## WORK TASK
Transcribe exactly the portion of the listing below that runs from the line containing "Unread work can" through its last line.

## RECORDS FOR THE TASK
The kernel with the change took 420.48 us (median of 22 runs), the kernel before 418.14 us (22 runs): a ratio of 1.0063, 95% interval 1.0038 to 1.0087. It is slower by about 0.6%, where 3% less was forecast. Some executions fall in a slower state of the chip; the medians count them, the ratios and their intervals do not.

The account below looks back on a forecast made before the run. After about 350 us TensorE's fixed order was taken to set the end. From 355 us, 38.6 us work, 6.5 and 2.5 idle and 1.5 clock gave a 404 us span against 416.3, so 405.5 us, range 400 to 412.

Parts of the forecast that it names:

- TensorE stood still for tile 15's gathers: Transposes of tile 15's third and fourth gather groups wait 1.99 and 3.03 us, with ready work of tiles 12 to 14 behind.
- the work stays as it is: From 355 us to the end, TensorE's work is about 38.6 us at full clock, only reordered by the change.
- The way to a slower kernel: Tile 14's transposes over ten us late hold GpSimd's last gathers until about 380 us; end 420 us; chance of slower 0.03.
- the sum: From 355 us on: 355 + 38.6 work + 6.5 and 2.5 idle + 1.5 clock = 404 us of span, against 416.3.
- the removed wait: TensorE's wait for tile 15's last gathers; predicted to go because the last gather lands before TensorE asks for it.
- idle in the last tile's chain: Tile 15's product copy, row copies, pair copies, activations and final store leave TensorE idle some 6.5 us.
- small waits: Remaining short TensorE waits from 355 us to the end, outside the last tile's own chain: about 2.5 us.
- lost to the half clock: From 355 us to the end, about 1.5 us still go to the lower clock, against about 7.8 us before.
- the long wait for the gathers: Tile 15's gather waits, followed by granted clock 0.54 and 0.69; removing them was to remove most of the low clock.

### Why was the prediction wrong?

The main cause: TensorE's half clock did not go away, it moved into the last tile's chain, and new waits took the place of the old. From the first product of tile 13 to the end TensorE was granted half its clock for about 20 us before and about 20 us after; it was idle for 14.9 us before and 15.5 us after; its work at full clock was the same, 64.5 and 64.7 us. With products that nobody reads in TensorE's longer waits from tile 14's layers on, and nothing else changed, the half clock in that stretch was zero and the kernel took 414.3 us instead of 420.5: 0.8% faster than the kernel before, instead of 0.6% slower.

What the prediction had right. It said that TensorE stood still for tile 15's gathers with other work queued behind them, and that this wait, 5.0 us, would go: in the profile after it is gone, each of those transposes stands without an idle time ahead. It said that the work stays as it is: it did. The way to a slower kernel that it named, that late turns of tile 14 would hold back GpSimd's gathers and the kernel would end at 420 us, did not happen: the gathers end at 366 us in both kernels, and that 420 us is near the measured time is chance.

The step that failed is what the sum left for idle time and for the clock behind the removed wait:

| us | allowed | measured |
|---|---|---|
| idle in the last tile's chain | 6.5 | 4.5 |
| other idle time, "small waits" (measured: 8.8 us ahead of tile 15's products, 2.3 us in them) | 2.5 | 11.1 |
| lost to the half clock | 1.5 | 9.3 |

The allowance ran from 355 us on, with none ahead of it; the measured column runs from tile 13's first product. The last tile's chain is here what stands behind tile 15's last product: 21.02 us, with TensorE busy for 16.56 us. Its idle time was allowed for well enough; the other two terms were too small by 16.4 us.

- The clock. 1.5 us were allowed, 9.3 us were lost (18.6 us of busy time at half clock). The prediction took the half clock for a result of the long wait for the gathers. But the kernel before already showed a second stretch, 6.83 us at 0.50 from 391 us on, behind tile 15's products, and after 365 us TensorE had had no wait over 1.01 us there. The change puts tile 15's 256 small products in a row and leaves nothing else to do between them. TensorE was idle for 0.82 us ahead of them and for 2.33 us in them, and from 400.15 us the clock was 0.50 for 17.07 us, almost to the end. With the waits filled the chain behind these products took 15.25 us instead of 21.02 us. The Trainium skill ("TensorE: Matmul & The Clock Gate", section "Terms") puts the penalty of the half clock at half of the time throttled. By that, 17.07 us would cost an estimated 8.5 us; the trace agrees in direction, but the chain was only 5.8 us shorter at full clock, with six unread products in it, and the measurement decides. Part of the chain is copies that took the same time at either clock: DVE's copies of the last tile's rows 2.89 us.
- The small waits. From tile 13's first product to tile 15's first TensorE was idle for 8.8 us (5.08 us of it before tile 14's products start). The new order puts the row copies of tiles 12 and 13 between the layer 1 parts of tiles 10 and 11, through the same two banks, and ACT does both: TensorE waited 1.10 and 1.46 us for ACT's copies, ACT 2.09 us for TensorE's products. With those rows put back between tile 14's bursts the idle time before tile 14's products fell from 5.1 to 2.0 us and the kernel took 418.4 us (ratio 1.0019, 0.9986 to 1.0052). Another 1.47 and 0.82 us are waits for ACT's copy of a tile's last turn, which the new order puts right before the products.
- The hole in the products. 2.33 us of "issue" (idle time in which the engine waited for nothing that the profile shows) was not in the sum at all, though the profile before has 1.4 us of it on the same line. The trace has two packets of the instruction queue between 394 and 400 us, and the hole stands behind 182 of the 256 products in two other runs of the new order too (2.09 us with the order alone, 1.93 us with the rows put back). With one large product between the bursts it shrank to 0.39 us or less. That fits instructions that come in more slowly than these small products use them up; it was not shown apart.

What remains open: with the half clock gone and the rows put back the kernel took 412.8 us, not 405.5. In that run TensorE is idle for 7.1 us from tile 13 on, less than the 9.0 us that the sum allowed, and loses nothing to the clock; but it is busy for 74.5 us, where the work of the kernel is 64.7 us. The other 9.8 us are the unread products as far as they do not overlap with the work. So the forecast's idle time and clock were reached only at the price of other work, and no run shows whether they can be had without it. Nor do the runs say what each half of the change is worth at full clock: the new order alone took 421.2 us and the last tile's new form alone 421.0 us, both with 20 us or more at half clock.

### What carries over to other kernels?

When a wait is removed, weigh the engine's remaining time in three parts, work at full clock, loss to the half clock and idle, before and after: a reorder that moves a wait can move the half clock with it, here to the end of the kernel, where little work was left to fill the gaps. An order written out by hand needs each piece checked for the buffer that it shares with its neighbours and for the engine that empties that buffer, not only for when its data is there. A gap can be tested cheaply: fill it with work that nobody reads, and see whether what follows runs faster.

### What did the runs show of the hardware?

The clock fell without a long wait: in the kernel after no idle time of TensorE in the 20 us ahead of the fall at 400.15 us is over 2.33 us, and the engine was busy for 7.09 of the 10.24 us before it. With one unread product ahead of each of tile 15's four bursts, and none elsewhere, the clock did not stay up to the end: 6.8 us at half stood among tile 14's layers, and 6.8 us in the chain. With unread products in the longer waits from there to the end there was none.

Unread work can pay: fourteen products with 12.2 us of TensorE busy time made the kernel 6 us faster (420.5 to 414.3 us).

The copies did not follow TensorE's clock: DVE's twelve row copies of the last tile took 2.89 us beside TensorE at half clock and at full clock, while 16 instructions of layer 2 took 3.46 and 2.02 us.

## REPLY TO THE EXERCISE
Unread work can pay: fourteen products with 12.2 us of TensorE busy time made the kernel 6 us faster (420.5 to 414.3 us).

The copies did not follow TensorE's clock: DVE's twelve row copies of the last tile took 2.89 us beside TensorE at half clock and at full clock, while 16 instructions of layer 2 took 3.46 and 2.02 us.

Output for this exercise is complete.